Cet événement aura des répercussions surprenantes dans la vie de moult personnages : l’épouse et la fille d’Henri Pick subitement sous les feux des projecteurs, l’éditrice ayant fait cette drôle de découverte, perçue comme brillante, capable de dénicher la petite pépite, la bibliothécaire de Crozon qui jusque-là végétait dans sa vie personnelle comme professionnelle et que cette découverte va profondément changer mais également le destin du journaliste et critique Jean-Pierre Rouche s’en trouve bouleversé, celui dont l’heure de gloire est aussi passée que son vieil imperméable élimé et qui voit dans cet événement matière à enquêter. Ce dernier est persuadé qu’il y a méprise sur l’auteur de ce manuscrit et cette drôle d’enquête improbable et souvent auréolée de malchance pour ce pauvre hère va le mener, ainsi que le lecteur, à d’étonnantes surprises…

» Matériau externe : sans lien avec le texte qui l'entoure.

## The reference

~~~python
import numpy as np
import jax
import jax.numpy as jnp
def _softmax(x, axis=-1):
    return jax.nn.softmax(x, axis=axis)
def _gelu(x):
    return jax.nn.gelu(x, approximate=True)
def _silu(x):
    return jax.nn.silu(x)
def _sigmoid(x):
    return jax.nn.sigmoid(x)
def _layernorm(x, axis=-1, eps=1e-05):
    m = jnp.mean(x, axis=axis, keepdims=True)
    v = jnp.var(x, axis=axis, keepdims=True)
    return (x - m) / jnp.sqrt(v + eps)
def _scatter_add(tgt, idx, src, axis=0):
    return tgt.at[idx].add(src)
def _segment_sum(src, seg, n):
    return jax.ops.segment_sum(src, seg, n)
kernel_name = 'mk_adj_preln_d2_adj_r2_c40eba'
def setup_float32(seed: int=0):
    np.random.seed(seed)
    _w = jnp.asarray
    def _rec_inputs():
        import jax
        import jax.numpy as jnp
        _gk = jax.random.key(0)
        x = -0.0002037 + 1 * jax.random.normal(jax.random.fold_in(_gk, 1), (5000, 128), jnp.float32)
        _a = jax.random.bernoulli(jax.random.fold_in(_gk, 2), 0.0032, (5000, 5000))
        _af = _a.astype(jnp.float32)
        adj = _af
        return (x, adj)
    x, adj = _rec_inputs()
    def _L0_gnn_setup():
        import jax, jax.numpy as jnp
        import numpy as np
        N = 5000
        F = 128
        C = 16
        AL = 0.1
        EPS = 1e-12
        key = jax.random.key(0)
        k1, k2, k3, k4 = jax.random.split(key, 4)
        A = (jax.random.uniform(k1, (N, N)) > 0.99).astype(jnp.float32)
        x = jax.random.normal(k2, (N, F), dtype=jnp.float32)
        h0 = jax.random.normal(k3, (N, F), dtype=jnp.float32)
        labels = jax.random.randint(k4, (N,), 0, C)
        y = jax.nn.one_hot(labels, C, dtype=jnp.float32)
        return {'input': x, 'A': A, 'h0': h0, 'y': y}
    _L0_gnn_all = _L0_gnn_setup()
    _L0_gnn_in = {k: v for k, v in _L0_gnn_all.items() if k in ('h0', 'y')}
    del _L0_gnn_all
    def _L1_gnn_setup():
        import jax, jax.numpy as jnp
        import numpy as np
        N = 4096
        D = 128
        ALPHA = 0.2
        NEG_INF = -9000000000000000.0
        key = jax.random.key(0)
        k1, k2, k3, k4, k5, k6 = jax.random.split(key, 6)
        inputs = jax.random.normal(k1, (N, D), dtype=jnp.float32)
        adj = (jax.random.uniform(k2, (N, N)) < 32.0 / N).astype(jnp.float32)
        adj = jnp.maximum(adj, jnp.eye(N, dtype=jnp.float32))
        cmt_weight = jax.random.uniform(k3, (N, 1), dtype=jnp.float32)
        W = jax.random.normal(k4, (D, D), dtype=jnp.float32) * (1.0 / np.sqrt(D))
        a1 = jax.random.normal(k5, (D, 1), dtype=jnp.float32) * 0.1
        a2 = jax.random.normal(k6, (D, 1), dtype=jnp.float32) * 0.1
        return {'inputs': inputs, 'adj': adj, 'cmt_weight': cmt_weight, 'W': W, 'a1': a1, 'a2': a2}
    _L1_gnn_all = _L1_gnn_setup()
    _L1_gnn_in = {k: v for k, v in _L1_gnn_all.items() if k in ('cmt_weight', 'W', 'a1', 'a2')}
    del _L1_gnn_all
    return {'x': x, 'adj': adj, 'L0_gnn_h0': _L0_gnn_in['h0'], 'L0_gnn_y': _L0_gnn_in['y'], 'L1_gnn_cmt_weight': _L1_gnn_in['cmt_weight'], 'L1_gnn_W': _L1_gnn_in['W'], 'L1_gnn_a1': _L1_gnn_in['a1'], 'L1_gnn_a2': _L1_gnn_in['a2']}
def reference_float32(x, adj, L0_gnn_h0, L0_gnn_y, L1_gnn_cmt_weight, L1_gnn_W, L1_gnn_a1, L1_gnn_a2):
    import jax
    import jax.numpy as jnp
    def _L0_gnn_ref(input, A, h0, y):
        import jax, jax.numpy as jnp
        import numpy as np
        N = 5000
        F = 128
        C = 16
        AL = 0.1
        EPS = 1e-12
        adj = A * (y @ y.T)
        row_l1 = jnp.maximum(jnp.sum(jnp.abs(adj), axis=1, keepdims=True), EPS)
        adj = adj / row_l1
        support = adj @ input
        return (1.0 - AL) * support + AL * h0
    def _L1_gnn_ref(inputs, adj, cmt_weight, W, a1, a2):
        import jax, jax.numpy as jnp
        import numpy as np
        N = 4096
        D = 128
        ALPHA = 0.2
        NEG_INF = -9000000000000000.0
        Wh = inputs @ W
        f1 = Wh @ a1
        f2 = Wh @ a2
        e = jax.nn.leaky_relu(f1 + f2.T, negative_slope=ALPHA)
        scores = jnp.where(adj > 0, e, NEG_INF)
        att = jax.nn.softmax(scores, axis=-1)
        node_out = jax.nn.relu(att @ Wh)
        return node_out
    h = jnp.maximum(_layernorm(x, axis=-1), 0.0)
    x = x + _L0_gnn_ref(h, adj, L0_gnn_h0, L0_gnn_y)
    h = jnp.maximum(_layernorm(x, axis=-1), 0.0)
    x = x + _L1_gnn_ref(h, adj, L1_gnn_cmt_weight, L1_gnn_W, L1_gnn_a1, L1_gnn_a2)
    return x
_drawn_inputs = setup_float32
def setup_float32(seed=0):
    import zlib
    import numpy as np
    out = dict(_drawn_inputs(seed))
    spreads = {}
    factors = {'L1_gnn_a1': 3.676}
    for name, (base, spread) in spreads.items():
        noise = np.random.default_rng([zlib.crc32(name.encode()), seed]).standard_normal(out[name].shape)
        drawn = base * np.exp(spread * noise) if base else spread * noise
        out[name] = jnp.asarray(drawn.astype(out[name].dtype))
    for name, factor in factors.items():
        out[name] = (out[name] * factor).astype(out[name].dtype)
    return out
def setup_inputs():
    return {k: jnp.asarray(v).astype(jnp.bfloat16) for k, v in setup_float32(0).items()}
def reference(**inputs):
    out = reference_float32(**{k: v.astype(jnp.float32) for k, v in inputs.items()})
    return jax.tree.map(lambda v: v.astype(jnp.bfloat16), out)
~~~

Mon avis sur cette cuvée Foenkinos !

Il a bien fait de s’essayer à cette enquête littéraire, Foenkinos car c’est habilement mené et le suspense est préservé jusqu’à la révélation finale qui surprendra certainement plus d’un lecteur ! Il nous régale d’un ton qui se veut léger et badin dans un univers fortement littéraire. Les plaisanteries, pour certaines du moins, sont peut-être davantage destinées à un public d’initiés quoique… Il en profite pour épingler le monde de l’édition, des critiques, des auteurs en n’hésitant pas à les caricaturer parfois, avec un style soigné, des observations affûtées sur les êtres qui s’apparentent à des maximes arrangées à sa propre sauce. Il épingle une société si vite éblouie et qui privilégie le fond à la forme ce qui explique un succès littéraire lié bien plus à l’histoire de la découverte qu’au roman lui-même et qui, dans d’autres circonstances, aurait très bien pu passer inaperçu !
Mon seul regret est que, pour avoir situé son intrigue dans un lieu plutôt inspirant, Foenkinos ne nous ait pas donné à voir les charmes de Crozon où il situe une bonne partie de l’intrigue sans jamais en restituer ses spécificités.
Amateur de littérature, d’enquête ou les deux, inconditionnels de Foenkinos, ce livre est fait pour vous. Et si vous ne connaissez pas encore ce romancier, il est toujours temps d’y remédier avec ce réjouissant Mystère Henri Pick.

Allez, je vous emmène à Crozon en compagnie de François Busnel et Madeleine, la veuve Pick dans ce petit extrait :

« La vieille dame n’avait pas imaginé que tant de personnes se déplaceraient pour elle : il y avait même une maquilleuse. Elle trouva cela absurde. « Je ne suis pas Catherine Deneuve », dit-elle. Delphine lui expliqua que tout le monde était maquillé à la télévision, mais cela ne changeait rien. Chacun comprit que cette Bretonne n’était pas du genre à se laisser imposer quoi que ce soit. François Busnel tenta de l’amadouer en faisant quelques compliments sur la décoration de son salon, et pour cela il dut puiser au plus profond de son imagination. Il comprit finalement que le plus judicieux serait de parler de cette région, la Bretagne. Et il sortit quelques références d’auteurs bretons que Madeleine ne connaissait pas spécialement.
L’enregistrement commença. En introduction, Busnel raconta à nouveau la genèse du roman. Son enthousiasme était réel, mais sans être excessif. Les animateurs d’émissions littéraires doivent trouver leur place entre le charisme d’une incarnation nécessaire et la discrétion qui convient à un public préférant le sérieux à l’esbroufe. Puis, il s’adressa à Madeleine :

 » Bonjour madame.
– Appelez-moi Madeleine.

– Bonjour Madeleine.
– Puis-je vous demander où nous sommes ?
– Mais vous le savez très bien. Elle est bizarre votre question.
– C’est pour le téléspectateur. Je voulais que vous nous présentiez ce lieu, car habituellement l’émission se passe à Paris.
– Ah oui, tout se passe à Paris. Enfin, c’est ce que pensent les Parisiens.
– Et donc… nous sommes…
– Chez moi. En Bretagne. A Crozon. »
Madeleine énonça cette phrase un peu plus fort que les précédentes, comme si la fierté se trahissait par une mise à niveau sonore des cordes vocales. »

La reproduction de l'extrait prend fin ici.